6

I'm doing a mathematical expressions parser that parses text into an abstract syntax tree (and I don't know much about doing so).

I've read on Wikipedia that one can use the Shunting-yard algorithm to parse a linear sequence of tokens into Reverse Polish notation or into an AST on itself, but I was not able to find any examples of direct infix-to-AST parsing with Shunting-yard.

Right now I'm using Shunting-yard to convert from infix to postfix notation and then using such output to build an AST.
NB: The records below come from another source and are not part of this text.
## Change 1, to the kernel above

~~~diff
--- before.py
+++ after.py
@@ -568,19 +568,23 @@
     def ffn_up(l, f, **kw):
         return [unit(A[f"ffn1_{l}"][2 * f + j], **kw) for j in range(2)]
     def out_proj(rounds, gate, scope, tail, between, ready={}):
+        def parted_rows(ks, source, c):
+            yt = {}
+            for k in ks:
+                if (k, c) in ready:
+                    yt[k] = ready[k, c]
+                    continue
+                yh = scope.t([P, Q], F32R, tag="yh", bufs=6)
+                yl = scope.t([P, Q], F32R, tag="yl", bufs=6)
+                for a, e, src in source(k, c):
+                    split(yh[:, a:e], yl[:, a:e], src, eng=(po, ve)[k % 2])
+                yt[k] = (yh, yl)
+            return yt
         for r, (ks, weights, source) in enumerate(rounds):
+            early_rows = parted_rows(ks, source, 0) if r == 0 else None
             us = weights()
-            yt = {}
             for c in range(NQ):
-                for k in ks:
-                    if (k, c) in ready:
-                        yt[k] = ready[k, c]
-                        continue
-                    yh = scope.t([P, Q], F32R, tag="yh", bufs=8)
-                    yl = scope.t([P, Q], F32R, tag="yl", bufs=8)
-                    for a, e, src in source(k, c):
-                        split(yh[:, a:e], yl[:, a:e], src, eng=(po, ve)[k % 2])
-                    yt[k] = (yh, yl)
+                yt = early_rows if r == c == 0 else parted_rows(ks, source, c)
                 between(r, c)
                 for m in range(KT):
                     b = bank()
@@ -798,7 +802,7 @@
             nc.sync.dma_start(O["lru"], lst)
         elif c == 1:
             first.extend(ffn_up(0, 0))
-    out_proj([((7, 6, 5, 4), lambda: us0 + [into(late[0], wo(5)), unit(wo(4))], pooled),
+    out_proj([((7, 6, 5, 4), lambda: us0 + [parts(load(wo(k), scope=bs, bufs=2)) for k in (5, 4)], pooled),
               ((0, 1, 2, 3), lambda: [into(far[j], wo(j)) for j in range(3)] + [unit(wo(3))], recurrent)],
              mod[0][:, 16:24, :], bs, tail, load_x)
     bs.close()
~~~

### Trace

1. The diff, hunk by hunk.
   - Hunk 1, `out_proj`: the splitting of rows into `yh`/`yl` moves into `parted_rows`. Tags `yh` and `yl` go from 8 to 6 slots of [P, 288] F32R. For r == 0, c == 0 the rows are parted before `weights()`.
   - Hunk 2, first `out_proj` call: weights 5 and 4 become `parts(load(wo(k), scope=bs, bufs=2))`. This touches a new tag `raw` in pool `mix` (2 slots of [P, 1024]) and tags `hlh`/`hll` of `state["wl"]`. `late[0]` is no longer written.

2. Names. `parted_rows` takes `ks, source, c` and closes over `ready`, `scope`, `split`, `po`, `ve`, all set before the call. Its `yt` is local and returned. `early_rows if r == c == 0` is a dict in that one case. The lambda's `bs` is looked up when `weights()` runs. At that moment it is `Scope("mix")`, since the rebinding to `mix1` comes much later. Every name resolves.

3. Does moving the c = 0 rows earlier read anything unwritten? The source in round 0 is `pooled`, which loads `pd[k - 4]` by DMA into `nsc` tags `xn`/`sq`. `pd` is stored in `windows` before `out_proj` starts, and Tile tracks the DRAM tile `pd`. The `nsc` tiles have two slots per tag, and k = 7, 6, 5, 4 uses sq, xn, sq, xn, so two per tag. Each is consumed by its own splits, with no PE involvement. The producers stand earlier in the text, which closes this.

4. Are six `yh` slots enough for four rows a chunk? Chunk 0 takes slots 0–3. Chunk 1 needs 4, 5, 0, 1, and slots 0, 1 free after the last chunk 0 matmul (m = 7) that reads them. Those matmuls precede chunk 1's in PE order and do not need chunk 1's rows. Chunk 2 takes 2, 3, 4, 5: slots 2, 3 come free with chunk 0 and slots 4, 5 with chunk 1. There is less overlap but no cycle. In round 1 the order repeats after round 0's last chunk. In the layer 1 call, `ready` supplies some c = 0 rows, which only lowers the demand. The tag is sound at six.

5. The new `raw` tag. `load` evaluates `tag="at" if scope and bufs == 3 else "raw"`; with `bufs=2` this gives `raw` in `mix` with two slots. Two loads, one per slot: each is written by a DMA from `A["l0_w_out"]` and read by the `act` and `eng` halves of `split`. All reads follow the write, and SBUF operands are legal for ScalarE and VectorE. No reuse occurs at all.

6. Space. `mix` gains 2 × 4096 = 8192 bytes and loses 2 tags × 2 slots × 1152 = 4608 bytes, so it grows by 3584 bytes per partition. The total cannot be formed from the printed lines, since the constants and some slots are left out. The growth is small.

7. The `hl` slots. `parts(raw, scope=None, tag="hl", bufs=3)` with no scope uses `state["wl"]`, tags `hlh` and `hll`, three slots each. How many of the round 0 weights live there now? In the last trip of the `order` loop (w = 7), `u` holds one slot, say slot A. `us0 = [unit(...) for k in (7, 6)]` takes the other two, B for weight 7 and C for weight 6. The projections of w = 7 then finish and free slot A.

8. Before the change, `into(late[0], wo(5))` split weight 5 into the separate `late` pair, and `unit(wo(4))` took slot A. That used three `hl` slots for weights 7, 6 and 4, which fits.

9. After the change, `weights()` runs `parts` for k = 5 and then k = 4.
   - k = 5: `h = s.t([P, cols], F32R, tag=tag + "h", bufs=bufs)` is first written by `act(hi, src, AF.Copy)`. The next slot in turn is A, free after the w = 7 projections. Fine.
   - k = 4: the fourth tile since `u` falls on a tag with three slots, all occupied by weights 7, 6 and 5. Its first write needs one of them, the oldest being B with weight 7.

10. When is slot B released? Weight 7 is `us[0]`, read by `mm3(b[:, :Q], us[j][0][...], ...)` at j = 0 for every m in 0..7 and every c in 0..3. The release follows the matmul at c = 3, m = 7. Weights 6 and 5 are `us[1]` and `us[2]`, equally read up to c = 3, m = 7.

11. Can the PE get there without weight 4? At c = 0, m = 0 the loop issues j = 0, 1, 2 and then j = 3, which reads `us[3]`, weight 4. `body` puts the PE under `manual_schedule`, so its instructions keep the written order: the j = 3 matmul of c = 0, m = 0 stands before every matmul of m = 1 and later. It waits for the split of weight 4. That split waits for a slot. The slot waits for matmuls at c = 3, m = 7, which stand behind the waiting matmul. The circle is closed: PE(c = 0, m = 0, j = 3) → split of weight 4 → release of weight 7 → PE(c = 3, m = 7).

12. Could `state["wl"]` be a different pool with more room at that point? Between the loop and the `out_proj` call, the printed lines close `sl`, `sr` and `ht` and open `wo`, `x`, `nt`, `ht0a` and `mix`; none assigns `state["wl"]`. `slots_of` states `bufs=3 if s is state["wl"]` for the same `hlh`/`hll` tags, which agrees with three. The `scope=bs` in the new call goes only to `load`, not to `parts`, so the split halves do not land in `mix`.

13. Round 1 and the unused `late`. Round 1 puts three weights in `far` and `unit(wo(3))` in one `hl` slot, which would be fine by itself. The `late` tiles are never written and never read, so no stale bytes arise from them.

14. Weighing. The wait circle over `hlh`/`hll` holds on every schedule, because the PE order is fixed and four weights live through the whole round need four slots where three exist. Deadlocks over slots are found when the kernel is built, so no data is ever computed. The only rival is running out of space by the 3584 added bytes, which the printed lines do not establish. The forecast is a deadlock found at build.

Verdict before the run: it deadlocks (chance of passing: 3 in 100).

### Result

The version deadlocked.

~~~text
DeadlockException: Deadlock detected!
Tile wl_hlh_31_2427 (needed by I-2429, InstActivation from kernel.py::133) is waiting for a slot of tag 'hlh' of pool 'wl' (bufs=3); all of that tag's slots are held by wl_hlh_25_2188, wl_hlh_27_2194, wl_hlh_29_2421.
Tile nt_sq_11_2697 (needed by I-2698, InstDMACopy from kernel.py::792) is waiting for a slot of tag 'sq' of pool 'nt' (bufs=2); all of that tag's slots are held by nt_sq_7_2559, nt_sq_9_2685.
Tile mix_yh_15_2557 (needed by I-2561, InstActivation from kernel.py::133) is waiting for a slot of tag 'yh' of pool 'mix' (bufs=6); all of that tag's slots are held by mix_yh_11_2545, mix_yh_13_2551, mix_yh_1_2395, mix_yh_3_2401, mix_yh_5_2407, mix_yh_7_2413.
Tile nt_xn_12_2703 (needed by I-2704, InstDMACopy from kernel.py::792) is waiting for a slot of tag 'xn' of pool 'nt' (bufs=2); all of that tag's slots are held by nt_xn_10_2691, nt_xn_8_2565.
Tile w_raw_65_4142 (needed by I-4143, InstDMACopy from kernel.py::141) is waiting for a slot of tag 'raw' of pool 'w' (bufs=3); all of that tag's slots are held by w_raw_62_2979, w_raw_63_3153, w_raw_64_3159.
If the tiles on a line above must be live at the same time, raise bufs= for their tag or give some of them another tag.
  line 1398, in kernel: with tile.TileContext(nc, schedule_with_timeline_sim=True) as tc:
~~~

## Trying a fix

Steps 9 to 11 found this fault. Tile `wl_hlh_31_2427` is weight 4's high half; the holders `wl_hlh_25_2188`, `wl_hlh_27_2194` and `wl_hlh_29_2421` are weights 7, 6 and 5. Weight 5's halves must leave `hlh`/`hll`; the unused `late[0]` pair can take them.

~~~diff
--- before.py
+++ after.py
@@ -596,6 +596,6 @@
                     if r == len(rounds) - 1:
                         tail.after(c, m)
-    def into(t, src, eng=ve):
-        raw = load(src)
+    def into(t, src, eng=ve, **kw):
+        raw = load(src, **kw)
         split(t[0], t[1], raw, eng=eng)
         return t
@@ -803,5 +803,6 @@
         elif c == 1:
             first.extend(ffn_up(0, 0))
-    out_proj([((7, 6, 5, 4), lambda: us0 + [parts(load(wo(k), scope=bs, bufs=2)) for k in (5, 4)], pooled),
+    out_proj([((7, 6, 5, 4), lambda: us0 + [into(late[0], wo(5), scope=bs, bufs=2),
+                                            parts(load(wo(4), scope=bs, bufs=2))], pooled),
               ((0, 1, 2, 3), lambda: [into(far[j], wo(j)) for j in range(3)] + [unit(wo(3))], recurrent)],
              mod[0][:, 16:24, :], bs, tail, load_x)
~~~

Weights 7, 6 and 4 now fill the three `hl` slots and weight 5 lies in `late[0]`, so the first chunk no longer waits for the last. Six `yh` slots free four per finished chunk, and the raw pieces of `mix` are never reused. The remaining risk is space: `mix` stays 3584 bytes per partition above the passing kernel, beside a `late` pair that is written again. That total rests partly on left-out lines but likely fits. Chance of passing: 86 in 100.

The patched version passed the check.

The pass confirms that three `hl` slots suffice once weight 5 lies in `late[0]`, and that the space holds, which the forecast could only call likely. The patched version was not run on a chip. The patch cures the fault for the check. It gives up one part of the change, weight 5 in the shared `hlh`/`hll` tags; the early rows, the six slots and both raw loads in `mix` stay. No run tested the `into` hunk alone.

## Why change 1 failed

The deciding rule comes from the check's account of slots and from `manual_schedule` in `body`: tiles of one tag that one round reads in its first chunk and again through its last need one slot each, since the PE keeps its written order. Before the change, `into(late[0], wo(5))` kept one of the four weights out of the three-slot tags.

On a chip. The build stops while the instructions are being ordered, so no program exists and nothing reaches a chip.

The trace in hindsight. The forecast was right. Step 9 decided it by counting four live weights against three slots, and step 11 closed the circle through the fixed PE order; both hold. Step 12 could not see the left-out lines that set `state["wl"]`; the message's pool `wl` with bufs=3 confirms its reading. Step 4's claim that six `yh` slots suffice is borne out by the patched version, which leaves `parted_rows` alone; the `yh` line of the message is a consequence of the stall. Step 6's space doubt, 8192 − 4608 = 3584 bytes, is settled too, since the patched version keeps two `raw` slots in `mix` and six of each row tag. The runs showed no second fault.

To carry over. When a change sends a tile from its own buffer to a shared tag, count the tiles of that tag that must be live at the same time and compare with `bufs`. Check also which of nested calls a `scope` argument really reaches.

Is it good practice to convert the expression to postfix notation and then build an AST from it or am I being a bit clumsy?

Gark Garcia
  • 450
  • 6
  • 14
  • 2
    It doesn't sound right, to me, you should be able to create the ast in one fell swoop. Have you written down some examples? Conceptually parsing an expression to an ast is simple, you just find an operator (let's say binary) and that becomes a parent of the two expression either side – Countingstuff Dec 18 '18 at 19:02

1 Answers1

7

To make the shunting yard directly produce an AST the output should be changed to a stack of nodes.

When a number, variable or other terminal is encountered in the input, this is converted to a leaf node, and pushed to the output stack. When an operator is encountered its pushed on to the operator stack as normal.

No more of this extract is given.